Снова поздние ночные часы. Выхожу на сцену, стараюсь выжать смешки из кучки пьянчуг. Снова. Никаких стриптизерш. Теперь их нет. Только я — и пьянчуги да тридцать лет, отделяющих начало моего пути — от финиша.

Тридцать лет.

За это время я нажил возраст, морщины, квартиру, которая некогда символизировала мое продвижение вперед и наверх, а теперь снимается в соответствии с содержимым моего кармана. А еще — комедийные выступления в поздние ночные часы. Да, это я раздобыл. Снова.

В одну из таких поздних ночей, переходивших в раннее утро, я встретил в одном вест-сайдском клубе комика, с которым давно был знаком. Как и я, он был уже далеко не молод. Мы с ним неплохо ладили. В окружении всех этих новых лиц, свежих лиц, которые постоянно возникали в комедийных клубах, мы с ним, пара бывалых корешей, ощутили себя чуть ли не друзьями.

После выступлений, сидя в баре, мы выпивали, обменивались историями о прежних днях, делились информацией о том или ином владельце клуба, который еще мог бы подкинуть зрелому исполнителю работенку. С возрастом находить работу отнюдь не становилось легче. Не важно, каков ваш номер, — более проворными оказывались молодые. И ангажементы доставались молодым.

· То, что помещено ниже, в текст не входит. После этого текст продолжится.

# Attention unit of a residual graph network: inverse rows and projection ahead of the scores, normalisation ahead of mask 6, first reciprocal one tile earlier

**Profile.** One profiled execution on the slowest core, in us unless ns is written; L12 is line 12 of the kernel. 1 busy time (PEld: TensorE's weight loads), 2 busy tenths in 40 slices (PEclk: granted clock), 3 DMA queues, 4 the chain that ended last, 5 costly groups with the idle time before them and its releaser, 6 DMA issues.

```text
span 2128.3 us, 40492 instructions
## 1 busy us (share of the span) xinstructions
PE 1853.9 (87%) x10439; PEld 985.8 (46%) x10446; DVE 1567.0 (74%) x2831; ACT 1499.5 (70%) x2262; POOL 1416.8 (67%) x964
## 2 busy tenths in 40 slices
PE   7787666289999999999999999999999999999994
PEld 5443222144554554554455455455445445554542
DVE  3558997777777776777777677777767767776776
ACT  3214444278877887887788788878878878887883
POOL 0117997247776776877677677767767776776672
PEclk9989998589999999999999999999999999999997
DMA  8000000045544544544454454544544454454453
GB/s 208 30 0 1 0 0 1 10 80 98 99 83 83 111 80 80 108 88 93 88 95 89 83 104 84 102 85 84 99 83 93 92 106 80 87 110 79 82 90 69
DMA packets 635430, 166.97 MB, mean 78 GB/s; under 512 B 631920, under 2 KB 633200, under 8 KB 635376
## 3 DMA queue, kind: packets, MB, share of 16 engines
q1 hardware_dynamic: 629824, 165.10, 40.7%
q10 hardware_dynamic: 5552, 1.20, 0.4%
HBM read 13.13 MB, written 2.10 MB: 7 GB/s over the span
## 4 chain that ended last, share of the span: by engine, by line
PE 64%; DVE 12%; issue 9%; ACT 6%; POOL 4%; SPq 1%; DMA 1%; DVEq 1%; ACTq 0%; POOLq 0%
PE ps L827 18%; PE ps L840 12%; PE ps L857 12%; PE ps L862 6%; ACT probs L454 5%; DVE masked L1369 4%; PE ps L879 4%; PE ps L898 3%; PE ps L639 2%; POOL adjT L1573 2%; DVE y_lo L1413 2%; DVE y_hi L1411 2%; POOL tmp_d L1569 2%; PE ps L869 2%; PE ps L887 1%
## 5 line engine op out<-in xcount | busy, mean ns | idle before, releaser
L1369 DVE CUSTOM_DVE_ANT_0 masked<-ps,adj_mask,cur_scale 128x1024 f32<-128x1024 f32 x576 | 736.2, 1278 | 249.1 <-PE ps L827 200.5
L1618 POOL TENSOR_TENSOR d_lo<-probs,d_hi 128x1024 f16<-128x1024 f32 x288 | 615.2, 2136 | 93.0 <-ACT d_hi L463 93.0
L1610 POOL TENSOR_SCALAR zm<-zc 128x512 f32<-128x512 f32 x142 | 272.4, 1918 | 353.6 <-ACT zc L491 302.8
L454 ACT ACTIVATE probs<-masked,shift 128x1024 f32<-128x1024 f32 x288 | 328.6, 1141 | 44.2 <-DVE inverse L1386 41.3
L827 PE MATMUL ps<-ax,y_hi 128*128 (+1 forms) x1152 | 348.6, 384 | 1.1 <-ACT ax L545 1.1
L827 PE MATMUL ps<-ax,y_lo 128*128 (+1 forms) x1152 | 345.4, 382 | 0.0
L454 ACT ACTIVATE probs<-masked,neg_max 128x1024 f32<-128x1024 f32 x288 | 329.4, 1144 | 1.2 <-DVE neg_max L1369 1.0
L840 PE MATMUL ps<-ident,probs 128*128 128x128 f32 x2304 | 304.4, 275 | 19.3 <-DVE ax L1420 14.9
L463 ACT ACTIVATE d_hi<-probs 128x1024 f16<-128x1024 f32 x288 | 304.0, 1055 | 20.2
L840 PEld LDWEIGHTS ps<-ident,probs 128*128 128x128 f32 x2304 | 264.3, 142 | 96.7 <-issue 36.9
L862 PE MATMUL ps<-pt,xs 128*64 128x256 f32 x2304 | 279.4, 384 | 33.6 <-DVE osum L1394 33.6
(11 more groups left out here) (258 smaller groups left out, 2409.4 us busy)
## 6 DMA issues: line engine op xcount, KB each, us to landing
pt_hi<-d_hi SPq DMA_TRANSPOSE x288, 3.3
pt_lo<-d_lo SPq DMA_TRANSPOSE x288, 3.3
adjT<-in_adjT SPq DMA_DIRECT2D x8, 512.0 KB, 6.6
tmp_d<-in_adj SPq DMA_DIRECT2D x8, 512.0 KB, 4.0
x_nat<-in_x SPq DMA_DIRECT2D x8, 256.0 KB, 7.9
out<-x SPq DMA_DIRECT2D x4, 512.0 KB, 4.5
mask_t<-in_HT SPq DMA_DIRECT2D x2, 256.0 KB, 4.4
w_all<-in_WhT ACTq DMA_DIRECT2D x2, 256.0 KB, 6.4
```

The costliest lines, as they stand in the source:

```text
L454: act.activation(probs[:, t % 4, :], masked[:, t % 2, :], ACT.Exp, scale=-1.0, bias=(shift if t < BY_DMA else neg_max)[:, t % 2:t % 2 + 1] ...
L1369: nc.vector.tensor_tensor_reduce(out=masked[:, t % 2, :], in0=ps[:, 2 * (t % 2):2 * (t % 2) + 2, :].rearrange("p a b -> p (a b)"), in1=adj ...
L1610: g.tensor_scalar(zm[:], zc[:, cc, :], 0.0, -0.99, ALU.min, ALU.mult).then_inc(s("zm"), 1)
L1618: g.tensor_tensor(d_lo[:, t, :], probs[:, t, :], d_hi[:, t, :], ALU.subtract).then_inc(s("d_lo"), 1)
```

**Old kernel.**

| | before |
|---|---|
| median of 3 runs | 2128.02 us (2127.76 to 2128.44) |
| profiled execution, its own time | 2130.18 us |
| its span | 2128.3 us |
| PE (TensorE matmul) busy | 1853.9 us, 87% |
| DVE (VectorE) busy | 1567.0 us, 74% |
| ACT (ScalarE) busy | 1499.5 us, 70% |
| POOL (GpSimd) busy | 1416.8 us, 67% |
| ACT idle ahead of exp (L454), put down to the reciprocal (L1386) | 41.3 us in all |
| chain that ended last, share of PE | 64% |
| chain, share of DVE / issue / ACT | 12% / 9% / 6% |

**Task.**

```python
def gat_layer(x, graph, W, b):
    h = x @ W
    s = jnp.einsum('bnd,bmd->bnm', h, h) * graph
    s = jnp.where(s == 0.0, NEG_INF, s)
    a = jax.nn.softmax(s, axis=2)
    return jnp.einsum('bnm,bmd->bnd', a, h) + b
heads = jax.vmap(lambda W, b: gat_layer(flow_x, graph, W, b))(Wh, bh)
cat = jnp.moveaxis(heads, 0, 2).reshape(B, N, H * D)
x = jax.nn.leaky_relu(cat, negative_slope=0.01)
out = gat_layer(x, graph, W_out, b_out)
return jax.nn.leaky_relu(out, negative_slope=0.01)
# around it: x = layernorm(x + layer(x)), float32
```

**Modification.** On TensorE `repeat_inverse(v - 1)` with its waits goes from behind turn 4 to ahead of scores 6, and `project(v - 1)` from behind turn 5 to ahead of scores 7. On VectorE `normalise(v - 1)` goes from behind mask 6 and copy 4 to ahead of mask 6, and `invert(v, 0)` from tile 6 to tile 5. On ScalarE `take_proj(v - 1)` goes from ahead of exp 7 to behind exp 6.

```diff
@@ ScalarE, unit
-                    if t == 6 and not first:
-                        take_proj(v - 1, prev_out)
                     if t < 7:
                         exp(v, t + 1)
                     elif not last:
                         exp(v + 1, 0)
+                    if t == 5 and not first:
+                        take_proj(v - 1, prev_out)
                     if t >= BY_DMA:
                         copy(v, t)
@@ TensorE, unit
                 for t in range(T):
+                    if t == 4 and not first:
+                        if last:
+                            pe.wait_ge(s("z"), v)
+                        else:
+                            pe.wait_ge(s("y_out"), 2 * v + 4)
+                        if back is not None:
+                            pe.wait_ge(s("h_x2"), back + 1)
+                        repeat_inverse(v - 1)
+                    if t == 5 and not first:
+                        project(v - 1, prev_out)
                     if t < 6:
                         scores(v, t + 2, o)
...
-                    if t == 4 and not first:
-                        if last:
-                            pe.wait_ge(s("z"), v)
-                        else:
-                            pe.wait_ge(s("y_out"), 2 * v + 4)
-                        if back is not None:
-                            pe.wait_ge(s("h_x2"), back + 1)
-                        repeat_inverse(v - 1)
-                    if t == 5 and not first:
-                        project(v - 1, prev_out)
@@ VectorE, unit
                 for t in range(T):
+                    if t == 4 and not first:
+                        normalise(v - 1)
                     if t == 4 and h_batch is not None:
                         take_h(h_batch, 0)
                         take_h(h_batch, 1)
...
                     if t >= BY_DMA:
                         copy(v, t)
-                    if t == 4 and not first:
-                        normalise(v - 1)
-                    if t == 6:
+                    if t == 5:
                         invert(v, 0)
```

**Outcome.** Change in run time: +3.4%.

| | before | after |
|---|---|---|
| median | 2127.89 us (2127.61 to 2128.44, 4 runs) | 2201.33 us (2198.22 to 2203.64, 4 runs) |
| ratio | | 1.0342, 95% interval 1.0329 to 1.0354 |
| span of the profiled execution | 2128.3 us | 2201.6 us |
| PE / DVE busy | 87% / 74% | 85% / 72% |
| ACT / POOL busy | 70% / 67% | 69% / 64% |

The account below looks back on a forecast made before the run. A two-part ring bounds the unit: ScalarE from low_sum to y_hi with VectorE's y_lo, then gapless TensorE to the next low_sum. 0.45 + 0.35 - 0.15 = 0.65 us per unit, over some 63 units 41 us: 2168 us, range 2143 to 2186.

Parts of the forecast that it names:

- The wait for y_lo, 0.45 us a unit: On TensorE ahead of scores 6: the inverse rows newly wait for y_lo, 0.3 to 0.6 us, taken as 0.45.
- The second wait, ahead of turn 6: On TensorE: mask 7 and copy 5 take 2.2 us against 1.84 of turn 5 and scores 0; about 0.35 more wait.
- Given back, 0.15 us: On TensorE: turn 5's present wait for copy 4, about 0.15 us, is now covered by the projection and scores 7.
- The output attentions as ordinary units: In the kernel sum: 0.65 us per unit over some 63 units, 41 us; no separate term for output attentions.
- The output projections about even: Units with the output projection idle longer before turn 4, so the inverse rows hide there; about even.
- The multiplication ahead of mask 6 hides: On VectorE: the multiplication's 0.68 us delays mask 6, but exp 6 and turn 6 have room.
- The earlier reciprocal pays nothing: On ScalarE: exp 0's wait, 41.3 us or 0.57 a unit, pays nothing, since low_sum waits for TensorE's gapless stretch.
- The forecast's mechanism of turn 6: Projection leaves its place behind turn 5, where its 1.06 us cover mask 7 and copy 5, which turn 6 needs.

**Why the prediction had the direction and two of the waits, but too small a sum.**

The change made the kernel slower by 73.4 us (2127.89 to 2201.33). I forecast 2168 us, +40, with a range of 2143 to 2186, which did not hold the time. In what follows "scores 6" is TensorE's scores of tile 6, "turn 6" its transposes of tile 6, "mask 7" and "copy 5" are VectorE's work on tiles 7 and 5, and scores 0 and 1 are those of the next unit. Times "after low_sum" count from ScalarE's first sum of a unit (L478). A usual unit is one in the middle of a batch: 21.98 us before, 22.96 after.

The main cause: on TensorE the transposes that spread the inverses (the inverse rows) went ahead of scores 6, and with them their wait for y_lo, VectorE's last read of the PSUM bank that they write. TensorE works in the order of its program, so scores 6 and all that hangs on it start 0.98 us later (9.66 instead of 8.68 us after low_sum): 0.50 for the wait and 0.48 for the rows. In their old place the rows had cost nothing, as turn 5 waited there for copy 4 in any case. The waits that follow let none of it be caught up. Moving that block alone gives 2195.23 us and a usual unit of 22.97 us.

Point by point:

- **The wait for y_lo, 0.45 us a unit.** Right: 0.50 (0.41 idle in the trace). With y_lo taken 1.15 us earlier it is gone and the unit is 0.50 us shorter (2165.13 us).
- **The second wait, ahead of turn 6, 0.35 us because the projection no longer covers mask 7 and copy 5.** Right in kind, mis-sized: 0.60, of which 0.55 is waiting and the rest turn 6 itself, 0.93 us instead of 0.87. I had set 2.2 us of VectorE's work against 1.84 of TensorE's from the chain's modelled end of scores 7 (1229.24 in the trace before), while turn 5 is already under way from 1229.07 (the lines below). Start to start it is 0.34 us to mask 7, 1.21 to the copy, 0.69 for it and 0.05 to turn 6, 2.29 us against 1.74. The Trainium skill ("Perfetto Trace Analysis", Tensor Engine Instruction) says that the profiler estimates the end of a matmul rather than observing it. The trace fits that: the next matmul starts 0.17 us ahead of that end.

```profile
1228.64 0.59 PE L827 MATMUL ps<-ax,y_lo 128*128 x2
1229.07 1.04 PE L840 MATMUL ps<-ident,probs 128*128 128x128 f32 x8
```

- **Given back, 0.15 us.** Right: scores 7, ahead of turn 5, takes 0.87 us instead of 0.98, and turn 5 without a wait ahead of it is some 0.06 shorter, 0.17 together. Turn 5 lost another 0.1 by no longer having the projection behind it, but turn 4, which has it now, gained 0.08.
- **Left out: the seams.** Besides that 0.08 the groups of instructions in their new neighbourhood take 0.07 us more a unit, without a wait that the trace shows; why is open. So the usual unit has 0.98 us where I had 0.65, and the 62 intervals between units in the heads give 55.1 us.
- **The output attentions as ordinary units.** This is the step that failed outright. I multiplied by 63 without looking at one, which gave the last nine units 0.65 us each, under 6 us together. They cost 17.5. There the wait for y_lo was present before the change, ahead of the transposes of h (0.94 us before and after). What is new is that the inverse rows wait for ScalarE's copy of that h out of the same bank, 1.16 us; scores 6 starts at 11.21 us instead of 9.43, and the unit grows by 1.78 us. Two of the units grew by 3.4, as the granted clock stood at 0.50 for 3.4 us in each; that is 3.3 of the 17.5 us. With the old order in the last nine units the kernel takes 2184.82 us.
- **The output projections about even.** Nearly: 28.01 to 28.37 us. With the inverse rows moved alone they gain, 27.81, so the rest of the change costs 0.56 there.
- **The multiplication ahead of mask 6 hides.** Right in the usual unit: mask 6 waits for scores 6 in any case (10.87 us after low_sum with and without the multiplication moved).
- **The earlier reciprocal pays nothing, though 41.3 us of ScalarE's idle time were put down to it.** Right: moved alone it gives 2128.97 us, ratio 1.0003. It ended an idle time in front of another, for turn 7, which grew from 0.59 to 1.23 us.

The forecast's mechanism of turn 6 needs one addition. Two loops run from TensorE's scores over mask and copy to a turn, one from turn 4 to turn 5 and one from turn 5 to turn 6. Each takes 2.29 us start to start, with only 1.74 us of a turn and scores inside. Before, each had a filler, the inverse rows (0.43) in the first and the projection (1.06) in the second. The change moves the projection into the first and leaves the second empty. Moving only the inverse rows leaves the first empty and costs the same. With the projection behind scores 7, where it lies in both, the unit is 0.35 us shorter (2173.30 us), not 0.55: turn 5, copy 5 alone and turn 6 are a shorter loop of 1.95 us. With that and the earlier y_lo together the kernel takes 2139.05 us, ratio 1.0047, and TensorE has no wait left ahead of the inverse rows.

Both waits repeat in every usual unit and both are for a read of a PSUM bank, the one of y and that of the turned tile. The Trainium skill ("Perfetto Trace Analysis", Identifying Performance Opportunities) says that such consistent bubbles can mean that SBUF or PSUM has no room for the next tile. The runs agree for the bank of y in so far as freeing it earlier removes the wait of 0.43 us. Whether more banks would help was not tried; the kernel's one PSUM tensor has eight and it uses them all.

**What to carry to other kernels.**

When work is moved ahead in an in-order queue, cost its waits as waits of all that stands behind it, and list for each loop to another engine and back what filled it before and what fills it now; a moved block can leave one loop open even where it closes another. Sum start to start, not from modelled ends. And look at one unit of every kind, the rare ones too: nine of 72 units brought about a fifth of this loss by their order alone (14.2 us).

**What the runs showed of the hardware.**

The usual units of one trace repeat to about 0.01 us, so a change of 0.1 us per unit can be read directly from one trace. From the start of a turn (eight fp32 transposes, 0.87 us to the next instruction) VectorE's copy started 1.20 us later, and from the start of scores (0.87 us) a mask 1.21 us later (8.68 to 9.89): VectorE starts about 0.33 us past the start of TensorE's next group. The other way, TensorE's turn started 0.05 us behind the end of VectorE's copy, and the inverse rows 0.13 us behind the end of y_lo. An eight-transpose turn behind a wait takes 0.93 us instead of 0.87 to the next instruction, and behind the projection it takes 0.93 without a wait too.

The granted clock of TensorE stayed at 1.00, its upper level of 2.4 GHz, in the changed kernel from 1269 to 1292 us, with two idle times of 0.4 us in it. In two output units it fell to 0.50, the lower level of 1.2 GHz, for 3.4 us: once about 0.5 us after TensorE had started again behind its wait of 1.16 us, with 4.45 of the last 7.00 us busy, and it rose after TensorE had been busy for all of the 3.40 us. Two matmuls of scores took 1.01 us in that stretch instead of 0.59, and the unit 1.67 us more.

И тогда этот мой знакомый комик пожаловался, что он какое-то время работал с Сидом, но потом, когда тот умер, ему пришлось буквально бороться за выживание.

Я задохнулся, поперхнулся, услышав это.

Мой собеседник воскликнул:

— Так ты не знал?!

Нет. Я не знал. Но мог бы сообразить. Сид был немолод, когда я познакомился с ним. Прошло уже двадцать лет со времени моего последнего с ним разговора. Так что — я не знал, но мог бы сообразить. Но когда я это услышал, когда я услышал, что Сида больше нет…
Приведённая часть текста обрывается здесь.